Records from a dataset
== Segment start ==
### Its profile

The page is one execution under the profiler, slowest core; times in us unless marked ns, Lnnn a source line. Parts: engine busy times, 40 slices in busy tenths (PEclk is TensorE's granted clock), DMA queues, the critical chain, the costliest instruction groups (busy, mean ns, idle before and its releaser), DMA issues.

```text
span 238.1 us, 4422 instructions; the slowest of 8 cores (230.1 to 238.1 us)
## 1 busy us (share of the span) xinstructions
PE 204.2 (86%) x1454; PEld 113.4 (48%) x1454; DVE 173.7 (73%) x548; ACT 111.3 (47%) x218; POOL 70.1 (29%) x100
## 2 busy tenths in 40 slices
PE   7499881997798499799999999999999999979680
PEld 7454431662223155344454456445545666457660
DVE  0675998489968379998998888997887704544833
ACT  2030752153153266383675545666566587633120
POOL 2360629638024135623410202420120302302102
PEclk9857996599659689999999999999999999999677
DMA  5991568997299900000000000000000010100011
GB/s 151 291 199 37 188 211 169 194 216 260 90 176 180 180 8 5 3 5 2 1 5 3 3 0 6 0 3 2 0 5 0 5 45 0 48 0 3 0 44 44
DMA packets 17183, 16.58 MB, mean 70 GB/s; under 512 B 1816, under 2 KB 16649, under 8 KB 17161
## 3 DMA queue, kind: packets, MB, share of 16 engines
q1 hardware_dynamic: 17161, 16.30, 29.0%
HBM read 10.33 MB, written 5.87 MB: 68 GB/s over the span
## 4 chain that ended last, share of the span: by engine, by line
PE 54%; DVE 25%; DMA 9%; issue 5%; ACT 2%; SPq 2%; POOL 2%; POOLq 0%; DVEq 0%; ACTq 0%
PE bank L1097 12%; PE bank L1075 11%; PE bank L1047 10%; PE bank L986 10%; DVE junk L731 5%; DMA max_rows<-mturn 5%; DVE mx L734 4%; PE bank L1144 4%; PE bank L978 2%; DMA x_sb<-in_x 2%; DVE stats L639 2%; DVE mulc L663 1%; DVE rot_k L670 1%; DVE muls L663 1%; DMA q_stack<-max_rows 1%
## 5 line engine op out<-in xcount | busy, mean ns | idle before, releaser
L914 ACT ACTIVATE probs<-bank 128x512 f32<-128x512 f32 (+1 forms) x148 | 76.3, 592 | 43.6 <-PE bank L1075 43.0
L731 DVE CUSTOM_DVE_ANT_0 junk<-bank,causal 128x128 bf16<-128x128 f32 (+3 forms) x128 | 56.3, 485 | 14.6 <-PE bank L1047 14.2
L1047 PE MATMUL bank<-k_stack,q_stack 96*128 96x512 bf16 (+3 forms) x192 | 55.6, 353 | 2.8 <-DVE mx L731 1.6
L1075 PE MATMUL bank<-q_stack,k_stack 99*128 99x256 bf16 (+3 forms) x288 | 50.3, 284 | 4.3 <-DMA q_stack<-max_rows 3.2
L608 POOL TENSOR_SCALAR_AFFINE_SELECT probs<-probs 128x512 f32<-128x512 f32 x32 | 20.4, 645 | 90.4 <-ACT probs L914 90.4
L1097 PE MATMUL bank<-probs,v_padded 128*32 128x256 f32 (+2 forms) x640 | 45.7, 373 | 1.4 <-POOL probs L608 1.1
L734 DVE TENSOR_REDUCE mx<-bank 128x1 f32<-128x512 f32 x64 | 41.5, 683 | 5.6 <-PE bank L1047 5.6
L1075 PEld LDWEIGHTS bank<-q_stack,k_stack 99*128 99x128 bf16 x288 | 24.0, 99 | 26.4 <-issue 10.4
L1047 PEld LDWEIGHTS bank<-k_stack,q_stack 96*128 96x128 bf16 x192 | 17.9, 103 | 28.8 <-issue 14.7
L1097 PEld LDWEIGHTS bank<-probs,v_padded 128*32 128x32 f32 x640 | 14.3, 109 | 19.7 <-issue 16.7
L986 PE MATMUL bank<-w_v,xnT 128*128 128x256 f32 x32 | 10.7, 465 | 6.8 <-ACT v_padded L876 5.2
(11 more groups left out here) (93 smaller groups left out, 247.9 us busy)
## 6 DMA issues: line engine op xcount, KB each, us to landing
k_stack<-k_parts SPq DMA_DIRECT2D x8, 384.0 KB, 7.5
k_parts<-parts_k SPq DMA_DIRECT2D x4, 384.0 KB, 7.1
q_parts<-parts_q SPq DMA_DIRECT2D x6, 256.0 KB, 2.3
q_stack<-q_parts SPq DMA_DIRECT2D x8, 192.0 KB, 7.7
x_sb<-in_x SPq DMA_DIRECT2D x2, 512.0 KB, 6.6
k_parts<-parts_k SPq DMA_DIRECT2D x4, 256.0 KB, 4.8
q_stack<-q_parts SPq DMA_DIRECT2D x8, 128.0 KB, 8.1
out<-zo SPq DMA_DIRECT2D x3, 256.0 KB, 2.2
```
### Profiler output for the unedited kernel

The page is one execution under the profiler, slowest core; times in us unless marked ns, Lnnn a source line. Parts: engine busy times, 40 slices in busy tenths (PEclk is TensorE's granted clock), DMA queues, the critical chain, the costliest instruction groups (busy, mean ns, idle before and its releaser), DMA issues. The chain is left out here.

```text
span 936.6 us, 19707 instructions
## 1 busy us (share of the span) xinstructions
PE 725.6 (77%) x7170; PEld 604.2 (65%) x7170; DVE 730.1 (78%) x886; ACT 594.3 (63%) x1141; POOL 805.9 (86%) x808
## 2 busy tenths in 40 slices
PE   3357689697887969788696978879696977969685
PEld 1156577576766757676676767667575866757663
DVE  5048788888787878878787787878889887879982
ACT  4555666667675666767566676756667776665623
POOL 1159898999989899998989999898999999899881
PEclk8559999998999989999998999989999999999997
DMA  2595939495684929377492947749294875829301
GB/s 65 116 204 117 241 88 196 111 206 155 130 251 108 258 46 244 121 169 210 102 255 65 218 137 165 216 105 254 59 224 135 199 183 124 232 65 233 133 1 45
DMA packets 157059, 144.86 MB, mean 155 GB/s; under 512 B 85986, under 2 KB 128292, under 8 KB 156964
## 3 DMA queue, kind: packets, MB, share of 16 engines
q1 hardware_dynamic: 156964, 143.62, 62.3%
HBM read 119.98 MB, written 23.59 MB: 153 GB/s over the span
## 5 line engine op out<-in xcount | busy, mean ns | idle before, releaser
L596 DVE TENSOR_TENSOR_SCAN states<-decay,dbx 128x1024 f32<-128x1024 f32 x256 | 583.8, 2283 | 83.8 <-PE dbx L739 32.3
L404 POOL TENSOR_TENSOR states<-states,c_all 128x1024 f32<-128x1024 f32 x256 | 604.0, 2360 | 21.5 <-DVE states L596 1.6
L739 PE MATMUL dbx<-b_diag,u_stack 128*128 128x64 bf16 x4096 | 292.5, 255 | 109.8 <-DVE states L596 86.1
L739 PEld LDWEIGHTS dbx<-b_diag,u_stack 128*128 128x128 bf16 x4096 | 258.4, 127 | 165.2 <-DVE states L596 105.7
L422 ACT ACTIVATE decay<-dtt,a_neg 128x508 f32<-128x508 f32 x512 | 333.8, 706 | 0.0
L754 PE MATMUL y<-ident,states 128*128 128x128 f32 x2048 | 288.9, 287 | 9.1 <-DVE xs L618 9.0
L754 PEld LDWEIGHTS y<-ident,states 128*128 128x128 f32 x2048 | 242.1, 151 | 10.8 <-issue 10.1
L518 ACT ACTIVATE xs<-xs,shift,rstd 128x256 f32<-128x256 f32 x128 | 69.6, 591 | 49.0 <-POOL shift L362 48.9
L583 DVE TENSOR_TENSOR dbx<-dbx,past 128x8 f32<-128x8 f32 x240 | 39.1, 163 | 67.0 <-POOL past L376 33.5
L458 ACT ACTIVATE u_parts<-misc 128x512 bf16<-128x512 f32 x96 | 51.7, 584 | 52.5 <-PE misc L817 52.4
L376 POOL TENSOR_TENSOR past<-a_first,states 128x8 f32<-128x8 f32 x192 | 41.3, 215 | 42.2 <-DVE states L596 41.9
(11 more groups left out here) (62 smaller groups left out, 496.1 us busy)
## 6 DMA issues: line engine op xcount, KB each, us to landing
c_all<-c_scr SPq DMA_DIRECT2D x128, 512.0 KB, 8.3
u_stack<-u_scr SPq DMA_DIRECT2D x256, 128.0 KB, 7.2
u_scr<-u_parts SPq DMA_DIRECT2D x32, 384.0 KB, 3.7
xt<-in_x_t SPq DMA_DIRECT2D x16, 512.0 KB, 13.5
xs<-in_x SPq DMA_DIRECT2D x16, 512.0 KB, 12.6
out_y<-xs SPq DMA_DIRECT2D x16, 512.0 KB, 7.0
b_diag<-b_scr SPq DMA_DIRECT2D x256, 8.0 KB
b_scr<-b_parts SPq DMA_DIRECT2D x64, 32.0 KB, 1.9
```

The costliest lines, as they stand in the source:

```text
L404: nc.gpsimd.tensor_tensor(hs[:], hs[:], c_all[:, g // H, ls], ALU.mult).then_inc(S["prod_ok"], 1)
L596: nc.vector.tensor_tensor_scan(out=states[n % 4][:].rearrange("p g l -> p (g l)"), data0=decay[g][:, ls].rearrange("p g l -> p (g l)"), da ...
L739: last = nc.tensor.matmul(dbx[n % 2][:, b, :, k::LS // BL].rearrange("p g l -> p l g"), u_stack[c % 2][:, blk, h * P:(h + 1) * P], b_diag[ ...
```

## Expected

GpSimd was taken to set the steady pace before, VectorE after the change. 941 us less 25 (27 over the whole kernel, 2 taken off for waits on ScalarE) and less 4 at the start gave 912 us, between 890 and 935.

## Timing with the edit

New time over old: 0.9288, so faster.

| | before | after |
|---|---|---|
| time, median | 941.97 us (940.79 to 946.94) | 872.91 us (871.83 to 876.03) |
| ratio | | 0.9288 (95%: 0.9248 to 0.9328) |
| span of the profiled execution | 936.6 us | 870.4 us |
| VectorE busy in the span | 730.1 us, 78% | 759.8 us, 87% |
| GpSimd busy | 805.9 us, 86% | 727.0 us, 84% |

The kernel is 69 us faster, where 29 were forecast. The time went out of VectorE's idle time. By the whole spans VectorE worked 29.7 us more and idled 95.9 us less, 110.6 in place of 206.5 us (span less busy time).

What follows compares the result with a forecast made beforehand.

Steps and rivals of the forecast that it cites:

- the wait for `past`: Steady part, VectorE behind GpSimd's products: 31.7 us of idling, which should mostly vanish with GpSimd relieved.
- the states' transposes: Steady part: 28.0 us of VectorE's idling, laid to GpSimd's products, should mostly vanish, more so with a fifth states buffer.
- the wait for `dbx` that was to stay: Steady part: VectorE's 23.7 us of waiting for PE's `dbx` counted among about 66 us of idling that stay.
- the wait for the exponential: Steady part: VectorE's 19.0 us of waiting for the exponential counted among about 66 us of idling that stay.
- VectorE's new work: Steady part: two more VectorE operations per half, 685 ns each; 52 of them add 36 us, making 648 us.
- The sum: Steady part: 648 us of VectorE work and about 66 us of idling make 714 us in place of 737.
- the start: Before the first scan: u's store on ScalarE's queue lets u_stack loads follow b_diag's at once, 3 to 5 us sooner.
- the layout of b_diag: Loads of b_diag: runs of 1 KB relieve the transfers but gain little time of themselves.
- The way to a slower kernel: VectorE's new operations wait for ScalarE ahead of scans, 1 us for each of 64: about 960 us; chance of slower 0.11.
== Segment end ==
== Segment start ==
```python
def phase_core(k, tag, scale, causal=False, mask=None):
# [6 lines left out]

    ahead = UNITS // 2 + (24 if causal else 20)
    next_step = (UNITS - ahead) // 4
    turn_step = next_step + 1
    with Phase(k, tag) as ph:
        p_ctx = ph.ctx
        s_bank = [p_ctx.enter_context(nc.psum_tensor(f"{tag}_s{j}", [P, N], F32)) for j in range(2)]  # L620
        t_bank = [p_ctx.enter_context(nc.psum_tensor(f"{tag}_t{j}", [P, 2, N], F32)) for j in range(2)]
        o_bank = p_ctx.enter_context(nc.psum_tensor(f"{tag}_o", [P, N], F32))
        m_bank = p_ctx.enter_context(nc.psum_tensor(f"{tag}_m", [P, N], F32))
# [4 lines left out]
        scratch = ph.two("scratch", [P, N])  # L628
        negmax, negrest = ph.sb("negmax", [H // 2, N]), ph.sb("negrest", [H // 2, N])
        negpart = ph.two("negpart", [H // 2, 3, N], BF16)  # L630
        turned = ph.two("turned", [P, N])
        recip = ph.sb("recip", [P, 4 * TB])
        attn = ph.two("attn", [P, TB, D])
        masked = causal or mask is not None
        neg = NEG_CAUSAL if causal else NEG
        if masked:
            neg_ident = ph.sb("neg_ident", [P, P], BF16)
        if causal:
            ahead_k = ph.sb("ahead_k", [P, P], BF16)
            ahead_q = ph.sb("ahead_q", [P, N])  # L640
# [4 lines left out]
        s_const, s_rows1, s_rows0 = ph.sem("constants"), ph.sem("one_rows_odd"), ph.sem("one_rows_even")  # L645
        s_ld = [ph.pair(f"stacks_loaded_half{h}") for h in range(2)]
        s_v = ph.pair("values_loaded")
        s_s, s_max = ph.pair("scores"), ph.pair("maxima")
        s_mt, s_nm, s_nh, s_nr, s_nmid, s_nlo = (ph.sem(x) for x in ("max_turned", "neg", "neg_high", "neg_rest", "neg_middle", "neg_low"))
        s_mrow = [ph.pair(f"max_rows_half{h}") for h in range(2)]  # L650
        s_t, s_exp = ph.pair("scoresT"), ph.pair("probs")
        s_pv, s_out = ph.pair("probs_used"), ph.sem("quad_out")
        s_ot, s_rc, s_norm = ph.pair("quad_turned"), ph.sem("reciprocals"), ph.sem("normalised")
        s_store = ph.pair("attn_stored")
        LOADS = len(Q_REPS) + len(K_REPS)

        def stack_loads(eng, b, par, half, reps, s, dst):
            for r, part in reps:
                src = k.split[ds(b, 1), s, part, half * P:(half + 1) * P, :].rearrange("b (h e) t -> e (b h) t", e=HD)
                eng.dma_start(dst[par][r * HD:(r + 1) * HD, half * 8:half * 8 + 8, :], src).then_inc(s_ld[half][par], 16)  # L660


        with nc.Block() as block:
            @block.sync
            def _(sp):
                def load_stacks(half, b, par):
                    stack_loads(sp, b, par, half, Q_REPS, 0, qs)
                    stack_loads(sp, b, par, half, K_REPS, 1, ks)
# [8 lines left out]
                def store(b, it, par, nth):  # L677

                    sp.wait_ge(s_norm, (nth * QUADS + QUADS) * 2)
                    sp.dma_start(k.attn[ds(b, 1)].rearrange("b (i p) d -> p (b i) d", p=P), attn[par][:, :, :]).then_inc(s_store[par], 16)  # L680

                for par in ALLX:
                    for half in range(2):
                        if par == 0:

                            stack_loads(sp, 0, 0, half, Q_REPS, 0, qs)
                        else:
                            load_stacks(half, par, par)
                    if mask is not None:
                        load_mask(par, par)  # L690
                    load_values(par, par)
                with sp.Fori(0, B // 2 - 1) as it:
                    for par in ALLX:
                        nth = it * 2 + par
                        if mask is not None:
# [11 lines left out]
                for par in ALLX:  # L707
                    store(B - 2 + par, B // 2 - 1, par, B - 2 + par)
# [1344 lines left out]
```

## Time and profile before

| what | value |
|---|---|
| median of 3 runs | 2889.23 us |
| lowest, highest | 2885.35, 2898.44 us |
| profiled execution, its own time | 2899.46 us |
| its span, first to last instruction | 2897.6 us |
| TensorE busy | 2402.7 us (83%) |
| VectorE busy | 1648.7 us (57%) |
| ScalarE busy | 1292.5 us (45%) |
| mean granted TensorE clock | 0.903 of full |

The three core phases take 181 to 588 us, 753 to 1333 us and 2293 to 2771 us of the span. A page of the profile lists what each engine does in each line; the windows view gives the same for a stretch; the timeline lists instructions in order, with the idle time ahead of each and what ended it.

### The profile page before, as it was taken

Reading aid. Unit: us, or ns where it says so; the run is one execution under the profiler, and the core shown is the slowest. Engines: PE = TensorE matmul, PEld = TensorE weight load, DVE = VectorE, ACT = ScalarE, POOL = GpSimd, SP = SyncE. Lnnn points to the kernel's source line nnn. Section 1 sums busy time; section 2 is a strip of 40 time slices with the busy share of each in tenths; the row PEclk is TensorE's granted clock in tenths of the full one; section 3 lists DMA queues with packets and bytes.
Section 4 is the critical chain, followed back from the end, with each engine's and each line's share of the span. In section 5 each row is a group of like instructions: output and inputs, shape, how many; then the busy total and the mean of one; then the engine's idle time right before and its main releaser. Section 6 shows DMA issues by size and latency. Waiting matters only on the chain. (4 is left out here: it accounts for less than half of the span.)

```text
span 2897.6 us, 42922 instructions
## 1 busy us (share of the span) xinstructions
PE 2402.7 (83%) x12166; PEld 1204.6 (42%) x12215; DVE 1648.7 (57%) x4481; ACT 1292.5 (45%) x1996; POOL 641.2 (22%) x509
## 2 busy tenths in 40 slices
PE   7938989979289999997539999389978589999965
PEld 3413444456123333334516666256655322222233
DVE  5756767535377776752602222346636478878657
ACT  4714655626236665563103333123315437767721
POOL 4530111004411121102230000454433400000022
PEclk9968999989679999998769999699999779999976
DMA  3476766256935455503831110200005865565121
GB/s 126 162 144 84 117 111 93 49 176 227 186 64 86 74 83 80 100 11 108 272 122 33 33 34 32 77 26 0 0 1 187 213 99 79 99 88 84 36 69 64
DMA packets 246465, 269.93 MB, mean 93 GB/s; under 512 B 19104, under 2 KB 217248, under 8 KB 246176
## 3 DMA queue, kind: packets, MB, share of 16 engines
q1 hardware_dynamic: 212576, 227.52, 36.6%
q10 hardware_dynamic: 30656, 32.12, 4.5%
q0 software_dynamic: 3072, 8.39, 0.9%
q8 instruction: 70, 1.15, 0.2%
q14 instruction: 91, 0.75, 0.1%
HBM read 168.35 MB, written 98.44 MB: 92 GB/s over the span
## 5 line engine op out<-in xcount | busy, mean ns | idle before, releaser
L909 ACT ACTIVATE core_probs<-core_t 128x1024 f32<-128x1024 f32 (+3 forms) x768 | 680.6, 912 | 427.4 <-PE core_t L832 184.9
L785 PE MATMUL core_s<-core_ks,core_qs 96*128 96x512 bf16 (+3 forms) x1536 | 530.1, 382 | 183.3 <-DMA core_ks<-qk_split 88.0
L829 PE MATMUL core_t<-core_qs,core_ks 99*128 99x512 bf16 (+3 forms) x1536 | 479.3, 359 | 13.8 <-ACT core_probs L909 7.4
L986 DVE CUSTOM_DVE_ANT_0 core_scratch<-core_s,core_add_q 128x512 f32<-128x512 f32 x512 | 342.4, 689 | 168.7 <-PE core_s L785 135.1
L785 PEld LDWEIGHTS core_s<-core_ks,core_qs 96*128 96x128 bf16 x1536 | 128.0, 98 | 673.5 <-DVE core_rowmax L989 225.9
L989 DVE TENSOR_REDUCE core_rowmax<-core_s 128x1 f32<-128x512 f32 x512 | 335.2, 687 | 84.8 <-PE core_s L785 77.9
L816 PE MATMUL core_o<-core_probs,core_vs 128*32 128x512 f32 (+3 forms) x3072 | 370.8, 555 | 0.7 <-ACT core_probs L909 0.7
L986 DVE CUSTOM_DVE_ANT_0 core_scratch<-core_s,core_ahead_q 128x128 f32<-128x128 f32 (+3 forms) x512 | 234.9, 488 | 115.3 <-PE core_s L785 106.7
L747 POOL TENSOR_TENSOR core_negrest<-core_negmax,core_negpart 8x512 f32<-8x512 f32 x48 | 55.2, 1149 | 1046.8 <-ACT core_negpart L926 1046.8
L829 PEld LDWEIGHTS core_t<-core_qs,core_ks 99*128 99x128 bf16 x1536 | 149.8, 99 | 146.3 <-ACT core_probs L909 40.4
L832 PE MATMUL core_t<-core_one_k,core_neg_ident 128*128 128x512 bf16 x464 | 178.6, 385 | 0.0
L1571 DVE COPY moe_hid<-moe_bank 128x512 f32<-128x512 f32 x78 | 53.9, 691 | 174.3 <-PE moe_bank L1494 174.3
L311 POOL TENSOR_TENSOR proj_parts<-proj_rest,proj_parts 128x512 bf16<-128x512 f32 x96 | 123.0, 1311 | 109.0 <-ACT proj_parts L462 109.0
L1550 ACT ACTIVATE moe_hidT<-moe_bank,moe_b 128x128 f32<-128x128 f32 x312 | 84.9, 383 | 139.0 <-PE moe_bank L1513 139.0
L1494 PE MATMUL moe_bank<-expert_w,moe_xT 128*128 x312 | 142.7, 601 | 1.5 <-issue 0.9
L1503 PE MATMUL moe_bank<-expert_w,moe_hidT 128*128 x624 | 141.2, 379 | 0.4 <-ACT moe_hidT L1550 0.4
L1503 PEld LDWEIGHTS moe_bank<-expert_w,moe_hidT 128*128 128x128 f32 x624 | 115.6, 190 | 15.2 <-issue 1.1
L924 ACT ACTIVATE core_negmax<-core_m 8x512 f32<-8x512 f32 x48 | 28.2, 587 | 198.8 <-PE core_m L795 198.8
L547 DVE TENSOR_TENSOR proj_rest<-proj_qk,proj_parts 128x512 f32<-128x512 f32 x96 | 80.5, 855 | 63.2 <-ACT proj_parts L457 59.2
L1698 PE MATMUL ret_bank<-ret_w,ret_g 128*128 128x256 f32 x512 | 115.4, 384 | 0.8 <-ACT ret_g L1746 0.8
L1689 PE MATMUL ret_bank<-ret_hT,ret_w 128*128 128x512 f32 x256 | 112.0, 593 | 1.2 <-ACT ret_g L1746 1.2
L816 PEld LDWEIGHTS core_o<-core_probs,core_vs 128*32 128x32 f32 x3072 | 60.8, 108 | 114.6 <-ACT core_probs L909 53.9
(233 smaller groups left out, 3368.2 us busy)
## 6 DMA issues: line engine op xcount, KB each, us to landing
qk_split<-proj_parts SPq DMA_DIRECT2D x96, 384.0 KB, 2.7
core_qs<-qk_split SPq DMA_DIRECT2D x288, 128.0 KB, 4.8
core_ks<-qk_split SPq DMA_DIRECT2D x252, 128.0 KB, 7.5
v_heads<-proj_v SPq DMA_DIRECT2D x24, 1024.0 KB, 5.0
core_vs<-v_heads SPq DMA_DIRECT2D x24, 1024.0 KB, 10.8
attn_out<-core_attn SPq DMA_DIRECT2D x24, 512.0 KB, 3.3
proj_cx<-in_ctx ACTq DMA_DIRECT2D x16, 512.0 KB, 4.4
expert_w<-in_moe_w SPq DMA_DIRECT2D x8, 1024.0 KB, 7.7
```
== Segment end ==
## PROBLEM
A line belongs in the answer if it contains the word "that"; copy every such line from the data above.

## PROBLEM SOLUTION
## 4 chain that ended last, share of the span: by engine, by line
Steps and rivals of the forecast that it cites:
- the wait for `dbx` that was to stay: Steady part: VectorE's 23.7 us of waiting for PE's `dbx` counted among about 66 us of idling that stay.
- the wait for the exponential: Steady part: VectorE's 19.0 us of waiting for the exponential counted among about 66 us of idling that stay.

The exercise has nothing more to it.